What happened

Shares of Robinhood Markets (HOOD -1.13%), the disruptive financial brokerage targeting millennials and Gen Z, opened 14% lower today before rapidly recovering those losses. 

The stock dove after-hours yesterday after the company issued disappointing fourth-quarter results and weak first-quarter guidance. However, Wall Street mostly maintained positive price targets on the stock this morning and some investors seemed to see the dip as a buying opportunity.

As of 11:38 a.m. ET, the stock was up 5.9% as the Nasdaq rallied as well.

An investor making a trade on their phone.

Image source: Getty Images.

So what

When Robinhood went public nearly a year ago, it was posting rapid growth with revenue doubling on a year-over-year basis, but that momentum has quickly faded. In the fourth quarter, total revenue rose 14% to $363 million, which matched estimates. The company saw strong growth in cryptocurrencies as transaction-based revenue in crypto quadrupled from the year before to $48 million, with crypto trading booming last year and the company making a bigger push into digital currencies. However, transaction-based revenue in equities declined 35% to $52 million. Options trading remained its biggest category of transaction-based revenue, up 14% to $163 million.

On the bottom line, the company reported an adjusted earnings before interest, taxes, depreciation, and amortization (EBITDA) loss of $87 million, compared to a profit of $79 million in the quarter a year ago, and under generally accepted accounting principles (GAAP), it lost $0.49 per share, slightly worse than the consensus of a $0.45 per-share loss.

First-quarter guidance called for a sequential decline in revenue of "less than $340 million" or a 35% drop from Q1 2021 as the company laps the boom in meme stocks like GameStop and AMC Entertainment Holdings. The average analyst had expected first-quarter revenue of $448.2 million.

Now what

Despite an overall disappointing report from Robinhood, the stock was well into positive territory by the late morning. It wasn't fully clear why, but there are a number of plausible explanations. First, analysts seemed to lean positive on the stock after the report despite the ugly quarter. For example, Barclays' Ross Sandler said that the risk/reward is "starting to look more positive" with the stock trading at a forward price-to-sales ratio of just 6. Devin Ryan of JMP Securities, meanwhile, lowered his price target, but only to $45, implying 300% upside to the stock, and he argued that the company was building out its next leg of growth.

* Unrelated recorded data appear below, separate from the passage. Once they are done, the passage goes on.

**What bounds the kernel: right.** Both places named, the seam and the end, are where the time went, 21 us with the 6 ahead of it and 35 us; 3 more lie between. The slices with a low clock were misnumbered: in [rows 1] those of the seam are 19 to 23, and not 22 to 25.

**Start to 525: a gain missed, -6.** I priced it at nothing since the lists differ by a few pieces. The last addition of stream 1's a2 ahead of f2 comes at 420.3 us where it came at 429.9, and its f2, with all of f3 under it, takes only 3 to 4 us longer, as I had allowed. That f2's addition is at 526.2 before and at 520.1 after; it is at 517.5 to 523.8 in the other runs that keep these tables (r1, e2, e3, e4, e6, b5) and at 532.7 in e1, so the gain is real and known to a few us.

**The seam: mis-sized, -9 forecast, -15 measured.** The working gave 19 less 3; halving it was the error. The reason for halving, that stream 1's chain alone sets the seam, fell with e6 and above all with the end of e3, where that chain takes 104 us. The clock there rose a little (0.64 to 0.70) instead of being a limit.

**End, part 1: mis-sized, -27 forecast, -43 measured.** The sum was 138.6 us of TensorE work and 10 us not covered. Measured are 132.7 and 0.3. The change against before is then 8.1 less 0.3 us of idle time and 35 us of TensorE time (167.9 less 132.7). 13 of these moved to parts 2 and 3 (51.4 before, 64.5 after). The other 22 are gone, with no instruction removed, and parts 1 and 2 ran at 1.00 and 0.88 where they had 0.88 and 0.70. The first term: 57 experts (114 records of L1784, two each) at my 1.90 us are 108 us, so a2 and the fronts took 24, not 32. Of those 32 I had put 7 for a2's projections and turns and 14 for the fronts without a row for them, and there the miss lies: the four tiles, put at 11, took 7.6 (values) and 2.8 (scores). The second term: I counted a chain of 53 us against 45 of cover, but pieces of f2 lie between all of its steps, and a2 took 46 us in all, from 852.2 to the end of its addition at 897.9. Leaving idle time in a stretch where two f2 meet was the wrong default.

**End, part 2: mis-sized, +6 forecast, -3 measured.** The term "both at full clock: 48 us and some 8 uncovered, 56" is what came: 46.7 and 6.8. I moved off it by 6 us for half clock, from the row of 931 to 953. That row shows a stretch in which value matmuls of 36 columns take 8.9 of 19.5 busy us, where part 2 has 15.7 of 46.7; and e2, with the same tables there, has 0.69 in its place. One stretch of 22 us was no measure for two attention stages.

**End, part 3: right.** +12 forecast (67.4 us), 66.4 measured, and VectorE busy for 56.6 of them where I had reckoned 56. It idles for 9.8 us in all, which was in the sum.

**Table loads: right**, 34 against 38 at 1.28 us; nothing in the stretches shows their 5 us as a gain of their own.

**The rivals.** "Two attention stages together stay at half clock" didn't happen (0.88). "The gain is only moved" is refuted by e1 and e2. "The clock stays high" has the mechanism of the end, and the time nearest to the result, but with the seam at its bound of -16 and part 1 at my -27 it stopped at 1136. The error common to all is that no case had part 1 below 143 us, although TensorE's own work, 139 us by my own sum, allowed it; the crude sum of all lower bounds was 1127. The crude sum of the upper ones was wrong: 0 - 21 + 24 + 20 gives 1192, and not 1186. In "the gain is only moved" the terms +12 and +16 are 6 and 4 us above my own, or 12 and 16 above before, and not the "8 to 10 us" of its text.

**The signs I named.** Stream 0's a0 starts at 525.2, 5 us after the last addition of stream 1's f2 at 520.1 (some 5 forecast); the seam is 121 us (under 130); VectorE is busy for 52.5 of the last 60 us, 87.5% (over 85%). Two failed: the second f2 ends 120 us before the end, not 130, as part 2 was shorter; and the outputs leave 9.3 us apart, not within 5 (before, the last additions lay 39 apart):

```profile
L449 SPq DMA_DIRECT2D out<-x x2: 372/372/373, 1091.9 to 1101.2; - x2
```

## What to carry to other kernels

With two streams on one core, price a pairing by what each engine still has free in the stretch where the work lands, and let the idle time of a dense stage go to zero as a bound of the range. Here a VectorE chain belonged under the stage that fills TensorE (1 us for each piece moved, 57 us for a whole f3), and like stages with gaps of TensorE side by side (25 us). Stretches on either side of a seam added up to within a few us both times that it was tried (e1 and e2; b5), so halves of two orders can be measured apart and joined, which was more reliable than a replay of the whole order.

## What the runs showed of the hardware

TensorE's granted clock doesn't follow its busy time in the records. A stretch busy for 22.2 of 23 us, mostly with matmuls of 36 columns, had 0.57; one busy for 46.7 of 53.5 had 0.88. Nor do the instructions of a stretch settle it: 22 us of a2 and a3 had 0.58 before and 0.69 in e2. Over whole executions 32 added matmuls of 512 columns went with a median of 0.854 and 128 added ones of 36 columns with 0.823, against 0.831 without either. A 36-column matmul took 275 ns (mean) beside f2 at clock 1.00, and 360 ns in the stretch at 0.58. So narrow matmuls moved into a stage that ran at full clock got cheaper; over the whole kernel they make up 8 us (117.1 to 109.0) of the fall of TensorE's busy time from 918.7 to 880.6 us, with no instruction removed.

Meanwhile, Robinhood investors who have long rallied around buying the dip in other investments may be doing the same here, especially as the stock does look cheap, down more than two-thirds from its $38 initial public offering price.

There's still a lot of uncertainty for the stock. Robinhood deserves credit for making no-fee trading commissions the norm and for bringing millions of millennials into the market, but the trading boom it benefited from last year seems to be over, meaning it may not be the growth stock investors had hoped it was.